Der Informatiker Jürgen Gall, der an der Universität Bonn lehrt und an der Studie federführend mitgewirkt hat, sagt im Gespräch mit »Spektrum.de«, dass die Prognostik von mehreren Faktoren abhänge. Wie strukturiert ist das Problem? Wie viele Daten sind vorhanden? Wie stark hängen die Daten von Faktoren ab, die nicht gemessen werden?

Bei der Wettervorhersage versuche man, alle relevanten Faktoren zu messen und das Wetter mittels Simulation vorherzusagen. Als Alternative dazu könne man Lernverfahren anwenden. Diese würden auf historischen Daten trainiert und könnten die Zukunft auf Basis aktuell beobachteter Daten vorhersagen. Beide Ansätze hätten Vor- und Nachteile, so Gall. »Während Lernverfahren viel schneller bei der Vorhersage als Simulationen sind, modellieren Simulationen langfristige Zusammenhänge viel besser.« In Zukunft würden beide Ansätze vermehrt kombiniert, um bessere Vorhersagen mit weniger Rechenaufwand zu erreichen.
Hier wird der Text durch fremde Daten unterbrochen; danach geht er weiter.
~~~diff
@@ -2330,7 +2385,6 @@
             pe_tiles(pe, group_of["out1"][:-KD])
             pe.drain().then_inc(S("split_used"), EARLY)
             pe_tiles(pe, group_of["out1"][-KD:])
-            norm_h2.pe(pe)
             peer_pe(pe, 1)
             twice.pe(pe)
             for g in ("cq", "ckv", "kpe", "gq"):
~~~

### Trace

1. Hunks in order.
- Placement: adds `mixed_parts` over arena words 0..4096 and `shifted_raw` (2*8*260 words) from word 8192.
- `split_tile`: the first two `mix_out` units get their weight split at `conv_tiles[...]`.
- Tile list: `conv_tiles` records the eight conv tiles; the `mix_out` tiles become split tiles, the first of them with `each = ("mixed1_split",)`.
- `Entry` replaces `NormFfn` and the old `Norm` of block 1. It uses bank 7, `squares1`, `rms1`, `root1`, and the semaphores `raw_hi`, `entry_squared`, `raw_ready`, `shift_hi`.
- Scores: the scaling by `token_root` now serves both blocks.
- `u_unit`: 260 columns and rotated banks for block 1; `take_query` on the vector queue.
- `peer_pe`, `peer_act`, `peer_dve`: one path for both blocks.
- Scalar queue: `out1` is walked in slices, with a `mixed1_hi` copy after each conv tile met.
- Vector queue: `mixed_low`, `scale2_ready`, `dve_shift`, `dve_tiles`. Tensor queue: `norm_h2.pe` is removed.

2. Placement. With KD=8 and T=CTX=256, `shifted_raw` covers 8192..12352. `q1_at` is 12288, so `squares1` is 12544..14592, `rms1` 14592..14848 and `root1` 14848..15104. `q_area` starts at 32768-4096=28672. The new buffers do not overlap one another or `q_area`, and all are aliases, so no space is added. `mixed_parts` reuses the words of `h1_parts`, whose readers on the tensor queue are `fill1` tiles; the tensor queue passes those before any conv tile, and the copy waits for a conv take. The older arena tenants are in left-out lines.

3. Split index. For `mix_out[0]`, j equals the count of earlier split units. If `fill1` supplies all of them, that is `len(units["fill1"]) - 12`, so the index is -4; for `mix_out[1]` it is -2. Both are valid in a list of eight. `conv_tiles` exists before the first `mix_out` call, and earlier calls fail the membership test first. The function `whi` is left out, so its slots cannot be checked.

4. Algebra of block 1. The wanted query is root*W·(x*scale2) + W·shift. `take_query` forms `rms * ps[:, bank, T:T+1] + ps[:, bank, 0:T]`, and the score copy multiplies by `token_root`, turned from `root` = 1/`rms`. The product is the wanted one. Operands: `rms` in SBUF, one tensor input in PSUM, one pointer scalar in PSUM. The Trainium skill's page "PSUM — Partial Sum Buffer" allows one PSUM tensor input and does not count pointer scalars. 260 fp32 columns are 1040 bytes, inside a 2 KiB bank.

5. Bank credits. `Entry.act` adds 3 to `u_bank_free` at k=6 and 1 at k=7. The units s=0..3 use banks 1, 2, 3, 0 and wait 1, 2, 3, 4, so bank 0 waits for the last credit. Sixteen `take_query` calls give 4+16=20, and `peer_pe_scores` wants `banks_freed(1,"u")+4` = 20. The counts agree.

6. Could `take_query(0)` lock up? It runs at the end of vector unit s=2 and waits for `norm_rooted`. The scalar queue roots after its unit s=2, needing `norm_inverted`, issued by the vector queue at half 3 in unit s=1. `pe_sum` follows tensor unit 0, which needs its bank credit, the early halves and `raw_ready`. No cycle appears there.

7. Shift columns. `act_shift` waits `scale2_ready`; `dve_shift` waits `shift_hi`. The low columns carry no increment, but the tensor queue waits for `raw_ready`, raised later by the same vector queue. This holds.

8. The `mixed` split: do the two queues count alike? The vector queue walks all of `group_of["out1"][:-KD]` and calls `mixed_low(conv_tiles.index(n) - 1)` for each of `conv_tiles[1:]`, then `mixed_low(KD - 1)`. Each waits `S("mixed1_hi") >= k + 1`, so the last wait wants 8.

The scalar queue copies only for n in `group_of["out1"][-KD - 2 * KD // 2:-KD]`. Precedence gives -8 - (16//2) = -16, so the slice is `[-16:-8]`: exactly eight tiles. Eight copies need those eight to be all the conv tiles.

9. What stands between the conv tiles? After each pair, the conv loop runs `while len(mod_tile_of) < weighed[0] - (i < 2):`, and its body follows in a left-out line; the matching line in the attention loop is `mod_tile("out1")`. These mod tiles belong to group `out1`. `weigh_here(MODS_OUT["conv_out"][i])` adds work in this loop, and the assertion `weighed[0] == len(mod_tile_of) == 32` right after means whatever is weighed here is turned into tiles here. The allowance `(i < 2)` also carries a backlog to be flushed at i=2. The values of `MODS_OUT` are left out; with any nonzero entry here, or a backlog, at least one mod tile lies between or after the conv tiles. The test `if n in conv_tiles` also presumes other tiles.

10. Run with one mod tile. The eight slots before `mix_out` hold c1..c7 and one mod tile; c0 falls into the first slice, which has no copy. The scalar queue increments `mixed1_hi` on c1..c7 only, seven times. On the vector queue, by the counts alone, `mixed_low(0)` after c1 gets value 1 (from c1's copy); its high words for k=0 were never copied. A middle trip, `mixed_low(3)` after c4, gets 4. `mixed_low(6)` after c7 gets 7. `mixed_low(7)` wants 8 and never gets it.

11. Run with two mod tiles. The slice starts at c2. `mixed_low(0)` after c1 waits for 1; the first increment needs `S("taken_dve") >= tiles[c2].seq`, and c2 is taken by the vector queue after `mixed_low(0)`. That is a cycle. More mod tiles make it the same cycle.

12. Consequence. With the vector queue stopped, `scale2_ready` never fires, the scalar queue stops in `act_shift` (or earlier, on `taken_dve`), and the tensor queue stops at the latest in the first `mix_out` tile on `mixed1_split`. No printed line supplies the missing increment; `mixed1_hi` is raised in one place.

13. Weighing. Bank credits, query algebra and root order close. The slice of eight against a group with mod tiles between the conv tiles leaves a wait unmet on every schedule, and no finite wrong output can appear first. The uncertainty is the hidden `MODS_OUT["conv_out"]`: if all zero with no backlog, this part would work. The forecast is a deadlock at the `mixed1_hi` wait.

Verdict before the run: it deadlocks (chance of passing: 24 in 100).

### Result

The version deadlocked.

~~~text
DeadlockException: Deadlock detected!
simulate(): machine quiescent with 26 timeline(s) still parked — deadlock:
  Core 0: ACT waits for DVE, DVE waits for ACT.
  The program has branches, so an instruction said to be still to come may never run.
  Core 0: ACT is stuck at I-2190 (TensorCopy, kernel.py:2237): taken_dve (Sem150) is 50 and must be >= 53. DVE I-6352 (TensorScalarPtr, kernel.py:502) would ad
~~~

Die Verkehrsvorhersage sei dagegen ein stark strukturiertes Problem, das von wenigen Faktoren wie Uhrzeit, Wochentag, Ferienzeit, Großveranstaltungen oder Baustellen abhänge und eine Vorhersage für Monate im Voraus erlaube. »Die meisten Kartenanbieter sagen deswegen schon die Fahrtzeit für einen bestimmten Tag und Uhrzeit in der Zukunft voraus«, konstatiert Gall. Hinzu kommen allerdings noch Faktoren wie Wetter und Unfälle, die man momentan nicht so weit im Voraus vorhersagen könne: »Bei einer Totalsperrung einer Autobahn auf Grund eines Unfalls für mehrere Stunden versagt jede Vorhersage, aber in den meisten Fällen wird die vorhergesagte Fahrtzeit mit einem Auto sehr genau sein.«

Das Interessante ist, dass Verkehrsprognosen ihrerseits die Zukunft beeinflussen. Man macht seine Routenplanung ja häufig von den Stauprognosen eines Navigationsgeräts oder digitalen Kartendiensts wie Google Maps abhängig. Das heißt, die algorithmischen Berechnungen führen ihrerseits zu Verhaltensänderungen. Im Extremfall könne dies zu folgenden Situationen führen: Auf einer Straße ist wenig Verkehr, da alle Routenplaner auf Grund eines vorhergesagten Staus die Straße meiden. Selbiges gelte für den Börsenhandel, meint Gall: Aktien werden gekauft, da ein Modell steigende Kurse vorhersagt. Und die Kurse steigen, da Aktien gekauft werden. Eine selbsterfüllende Prophezeiung. »Ich glaube, dass in vielen Bereichen auf Grund der gemessenen Daten und den enormen Fortschritten im Bereich Deep Learning langfristige Vorhersagen über Monate möglich werden«, schätzt Gall. »Die Vorhersagen werden in 80 bis 95 Prozent der Fälle zuverlässig sein, allerdings bei außergewöhnlichen Ereignissen wie der Totalsperrung der Autobahn danebenliegen.«

Der Informatiker hält es grundsätzlich für möglich, auch soziale Prozesse zu prognostizieren. Die Schwierigkeit bestehe allerdings darin, das Verhalten zu prognostizieren, das durch die Vorhersagemodelle selbst beeinflusst ist. Das sind nicht wenige Unbekannte in der Gleichung, die wohl selbst den schnellsten Superrechner überfordern dürften.